■ **Work to be completed**
Every line below that has the string "values" needs to be copied.
■ ■ ■ ■
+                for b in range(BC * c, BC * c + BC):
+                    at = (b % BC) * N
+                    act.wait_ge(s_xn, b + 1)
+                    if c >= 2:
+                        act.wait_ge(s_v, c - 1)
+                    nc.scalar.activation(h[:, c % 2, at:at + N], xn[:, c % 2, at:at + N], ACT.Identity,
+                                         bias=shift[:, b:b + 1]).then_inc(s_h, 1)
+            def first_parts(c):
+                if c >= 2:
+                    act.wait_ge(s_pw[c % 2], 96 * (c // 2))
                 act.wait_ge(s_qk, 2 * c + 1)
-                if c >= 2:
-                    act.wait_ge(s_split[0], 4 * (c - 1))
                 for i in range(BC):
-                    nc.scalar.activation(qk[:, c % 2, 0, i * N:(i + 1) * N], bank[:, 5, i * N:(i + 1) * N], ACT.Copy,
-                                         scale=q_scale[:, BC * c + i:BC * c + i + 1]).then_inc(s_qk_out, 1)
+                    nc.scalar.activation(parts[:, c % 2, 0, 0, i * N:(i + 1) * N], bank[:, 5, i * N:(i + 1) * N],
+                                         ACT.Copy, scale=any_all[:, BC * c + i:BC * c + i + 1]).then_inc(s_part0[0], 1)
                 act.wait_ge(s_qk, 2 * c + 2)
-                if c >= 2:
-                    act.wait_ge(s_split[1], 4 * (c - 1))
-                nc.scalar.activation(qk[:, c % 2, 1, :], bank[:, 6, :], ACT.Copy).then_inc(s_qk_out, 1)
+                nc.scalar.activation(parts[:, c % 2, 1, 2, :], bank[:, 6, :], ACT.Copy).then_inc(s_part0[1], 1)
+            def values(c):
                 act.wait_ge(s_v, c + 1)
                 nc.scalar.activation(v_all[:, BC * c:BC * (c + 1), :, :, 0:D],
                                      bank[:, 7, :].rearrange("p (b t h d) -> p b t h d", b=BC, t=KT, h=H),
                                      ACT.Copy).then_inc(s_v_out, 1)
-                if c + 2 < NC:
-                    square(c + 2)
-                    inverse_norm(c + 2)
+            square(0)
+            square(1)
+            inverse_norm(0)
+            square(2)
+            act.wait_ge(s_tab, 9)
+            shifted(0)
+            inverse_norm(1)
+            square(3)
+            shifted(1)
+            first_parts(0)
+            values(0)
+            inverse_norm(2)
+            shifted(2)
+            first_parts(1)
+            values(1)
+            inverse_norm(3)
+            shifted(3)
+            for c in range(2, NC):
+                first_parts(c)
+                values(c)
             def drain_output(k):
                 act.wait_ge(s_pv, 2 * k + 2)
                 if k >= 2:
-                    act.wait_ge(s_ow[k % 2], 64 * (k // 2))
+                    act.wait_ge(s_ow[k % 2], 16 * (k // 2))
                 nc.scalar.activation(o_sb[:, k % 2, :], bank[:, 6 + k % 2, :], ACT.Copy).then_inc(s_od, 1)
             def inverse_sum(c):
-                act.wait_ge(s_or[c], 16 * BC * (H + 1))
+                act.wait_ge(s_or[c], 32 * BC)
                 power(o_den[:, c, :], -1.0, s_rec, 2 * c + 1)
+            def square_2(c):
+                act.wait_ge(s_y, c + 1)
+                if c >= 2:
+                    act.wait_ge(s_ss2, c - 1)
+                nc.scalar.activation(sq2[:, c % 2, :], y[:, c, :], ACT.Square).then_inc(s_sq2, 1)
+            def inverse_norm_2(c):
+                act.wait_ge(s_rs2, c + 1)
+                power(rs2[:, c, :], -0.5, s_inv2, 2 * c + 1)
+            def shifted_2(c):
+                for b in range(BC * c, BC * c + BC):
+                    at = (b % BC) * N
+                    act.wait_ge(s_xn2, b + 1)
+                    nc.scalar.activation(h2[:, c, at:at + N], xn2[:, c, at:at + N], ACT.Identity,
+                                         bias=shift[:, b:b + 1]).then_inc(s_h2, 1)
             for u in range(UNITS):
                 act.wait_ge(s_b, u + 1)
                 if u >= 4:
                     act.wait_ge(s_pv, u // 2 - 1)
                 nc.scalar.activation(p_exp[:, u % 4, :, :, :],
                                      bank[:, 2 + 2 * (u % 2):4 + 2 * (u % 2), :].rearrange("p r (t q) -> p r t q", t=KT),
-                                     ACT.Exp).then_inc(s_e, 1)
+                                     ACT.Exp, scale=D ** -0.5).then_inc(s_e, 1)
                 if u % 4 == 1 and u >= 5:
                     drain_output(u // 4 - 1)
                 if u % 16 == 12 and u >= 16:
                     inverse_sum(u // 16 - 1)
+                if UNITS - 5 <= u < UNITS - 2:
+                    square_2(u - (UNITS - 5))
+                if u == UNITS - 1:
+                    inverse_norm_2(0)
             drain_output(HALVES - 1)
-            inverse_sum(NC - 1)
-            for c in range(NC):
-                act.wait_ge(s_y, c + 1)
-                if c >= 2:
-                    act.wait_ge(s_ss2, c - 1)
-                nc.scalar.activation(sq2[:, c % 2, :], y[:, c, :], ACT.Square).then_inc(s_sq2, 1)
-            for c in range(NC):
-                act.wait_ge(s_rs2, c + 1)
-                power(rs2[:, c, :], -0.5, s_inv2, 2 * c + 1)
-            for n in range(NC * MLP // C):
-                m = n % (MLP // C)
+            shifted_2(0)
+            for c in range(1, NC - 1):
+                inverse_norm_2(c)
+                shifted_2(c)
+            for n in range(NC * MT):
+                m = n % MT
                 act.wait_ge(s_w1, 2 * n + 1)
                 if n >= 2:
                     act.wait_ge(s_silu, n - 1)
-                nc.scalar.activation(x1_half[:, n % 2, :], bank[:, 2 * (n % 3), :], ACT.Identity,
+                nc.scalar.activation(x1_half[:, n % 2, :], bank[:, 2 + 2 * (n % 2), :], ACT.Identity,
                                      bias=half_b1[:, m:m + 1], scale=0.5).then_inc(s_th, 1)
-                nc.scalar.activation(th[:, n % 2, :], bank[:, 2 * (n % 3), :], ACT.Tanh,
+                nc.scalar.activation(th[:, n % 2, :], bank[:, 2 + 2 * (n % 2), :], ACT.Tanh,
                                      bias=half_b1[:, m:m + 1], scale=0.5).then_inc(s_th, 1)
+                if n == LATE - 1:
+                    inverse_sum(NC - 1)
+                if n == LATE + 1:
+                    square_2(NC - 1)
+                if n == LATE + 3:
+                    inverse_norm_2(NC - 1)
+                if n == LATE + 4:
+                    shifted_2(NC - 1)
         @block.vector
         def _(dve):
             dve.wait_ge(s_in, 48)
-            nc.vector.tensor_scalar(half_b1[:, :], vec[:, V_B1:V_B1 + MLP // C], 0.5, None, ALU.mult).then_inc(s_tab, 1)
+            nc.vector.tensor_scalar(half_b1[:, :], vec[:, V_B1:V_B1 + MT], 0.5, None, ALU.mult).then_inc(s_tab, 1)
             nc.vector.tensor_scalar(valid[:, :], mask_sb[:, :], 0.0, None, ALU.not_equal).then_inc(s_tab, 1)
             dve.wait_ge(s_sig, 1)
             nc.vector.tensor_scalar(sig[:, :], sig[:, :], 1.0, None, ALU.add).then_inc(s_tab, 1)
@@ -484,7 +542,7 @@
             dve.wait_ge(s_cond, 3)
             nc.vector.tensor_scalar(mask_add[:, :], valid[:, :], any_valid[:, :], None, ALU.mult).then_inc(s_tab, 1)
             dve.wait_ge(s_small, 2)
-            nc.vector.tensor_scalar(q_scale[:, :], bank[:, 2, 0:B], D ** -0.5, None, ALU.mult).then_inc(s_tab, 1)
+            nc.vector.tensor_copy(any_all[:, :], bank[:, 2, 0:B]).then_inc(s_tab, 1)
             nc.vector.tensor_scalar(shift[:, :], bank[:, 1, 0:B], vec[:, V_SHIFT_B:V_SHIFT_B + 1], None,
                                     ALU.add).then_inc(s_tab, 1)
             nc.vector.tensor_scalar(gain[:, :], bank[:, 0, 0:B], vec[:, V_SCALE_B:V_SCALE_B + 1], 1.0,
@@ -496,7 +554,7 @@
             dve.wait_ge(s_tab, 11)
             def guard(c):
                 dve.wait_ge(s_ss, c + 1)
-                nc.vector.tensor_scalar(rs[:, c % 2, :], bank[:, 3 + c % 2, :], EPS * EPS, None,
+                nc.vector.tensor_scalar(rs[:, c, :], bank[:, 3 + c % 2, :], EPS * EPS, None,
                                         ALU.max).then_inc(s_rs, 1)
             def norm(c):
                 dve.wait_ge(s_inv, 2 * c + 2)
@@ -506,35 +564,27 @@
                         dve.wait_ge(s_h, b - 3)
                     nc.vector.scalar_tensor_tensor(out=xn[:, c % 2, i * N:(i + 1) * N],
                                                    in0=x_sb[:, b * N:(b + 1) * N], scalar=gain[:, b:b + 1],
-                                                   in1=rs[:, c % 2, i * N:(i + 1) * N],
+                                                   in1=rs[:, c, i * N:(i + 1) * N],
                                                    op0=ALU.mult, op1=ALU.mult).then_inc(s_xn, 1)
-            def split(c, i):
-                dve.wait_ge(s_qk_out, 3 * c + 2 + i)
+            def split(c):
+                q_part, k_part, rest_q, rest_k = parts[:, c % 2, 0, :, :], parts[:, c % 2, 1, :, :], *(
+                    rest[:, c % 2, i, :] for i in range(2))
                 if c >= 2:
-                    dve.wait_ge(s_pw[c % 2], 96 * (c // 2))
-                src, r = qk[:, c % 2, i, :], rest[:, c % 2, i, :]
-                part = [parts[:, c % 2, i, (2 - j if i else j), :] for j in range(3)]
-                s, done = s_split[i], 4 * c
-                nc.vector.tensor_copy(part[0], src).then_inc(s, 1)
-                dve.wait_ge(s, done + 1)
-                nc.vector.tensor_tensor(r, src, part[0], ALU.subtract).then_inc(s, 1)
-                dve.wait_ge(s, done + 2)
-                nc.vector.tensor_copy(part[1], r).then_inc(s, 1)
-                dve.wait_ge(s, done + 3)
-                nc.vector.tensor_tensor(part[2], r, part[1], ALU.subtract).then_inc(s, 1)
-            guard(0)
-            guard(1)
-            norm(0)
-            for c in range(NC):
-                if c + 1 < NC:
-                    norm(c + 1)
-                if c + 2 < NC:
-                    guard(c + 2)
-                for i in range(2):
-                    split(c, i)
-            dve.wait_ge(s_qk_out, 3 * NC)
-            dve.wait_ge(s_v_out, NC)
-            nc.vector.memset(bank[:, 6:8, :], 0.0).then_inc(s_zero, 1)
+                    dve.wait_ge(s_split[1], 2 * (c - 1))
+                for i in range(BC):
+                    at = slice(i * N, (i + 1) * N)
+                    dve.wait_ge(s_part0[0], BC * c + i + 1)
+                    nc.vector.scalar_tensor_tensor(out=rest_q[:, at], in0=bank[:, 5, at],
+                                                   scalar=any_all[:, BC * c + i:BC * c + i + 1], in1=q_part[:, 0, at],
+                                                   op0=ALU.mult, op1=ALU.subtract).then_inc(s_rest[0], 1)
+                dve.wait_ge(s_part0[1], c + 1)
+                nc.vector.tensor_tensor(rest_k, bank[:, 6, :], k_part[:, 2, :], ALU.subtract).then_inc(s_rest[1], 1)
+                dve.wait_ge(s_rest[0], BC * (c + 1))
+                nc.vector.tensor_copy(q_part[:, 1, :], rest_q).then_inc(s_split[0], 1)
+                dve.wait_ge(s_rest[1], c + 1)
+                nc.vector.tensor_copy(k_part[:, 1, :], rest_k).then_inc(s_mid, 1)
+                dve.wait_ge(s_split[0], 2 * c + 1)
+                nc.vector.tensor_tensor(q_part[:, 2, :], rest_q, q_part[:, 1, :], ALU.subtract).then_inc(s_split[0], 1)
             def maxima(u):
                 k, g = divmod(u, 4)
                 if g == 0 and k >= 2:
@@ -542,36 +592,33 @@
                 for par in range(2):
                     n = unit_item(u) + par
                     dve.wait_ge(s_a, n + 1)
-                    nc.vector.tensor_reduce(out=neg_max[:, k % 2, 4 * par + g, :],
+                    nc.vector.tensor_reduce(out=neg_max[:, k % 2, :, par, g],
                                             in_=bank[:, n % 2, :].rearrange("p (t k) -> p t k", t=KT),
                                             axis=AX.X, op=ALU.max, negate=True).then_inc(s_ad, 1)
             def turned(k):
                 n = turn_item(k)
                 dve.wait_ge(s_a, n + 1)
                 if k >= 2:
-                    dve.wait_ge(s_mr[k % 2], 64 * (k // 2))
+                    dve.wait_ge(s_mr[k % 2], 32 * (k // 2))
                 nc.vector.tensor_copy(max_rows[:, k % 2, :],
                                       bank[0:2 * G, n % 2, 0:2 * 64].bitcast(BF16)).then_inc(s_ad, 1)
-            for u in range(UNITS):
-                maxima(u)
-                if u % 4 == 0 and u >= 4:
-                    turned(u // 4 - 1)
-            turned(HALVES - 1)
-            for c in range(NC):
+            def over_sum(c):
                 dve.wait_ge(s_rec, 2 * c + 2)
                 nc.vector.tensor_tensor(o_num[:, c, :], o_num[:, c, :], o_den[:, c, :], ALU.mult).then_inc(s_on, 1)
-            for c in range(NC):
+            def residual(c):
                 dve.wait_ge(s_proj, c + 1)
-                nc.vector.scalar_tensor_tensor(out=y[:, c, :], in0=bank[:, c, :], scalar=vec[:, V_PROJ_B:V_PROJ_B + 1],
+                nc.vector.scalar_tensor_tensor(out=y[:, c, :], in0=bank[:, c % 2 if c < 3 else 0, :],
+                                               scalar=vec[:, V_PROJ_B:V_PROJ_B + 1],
■ ■ ■ ■
■ **Solution to the problem**
+            def values(c):
+            values(0)
+            values(1)
+                values(c)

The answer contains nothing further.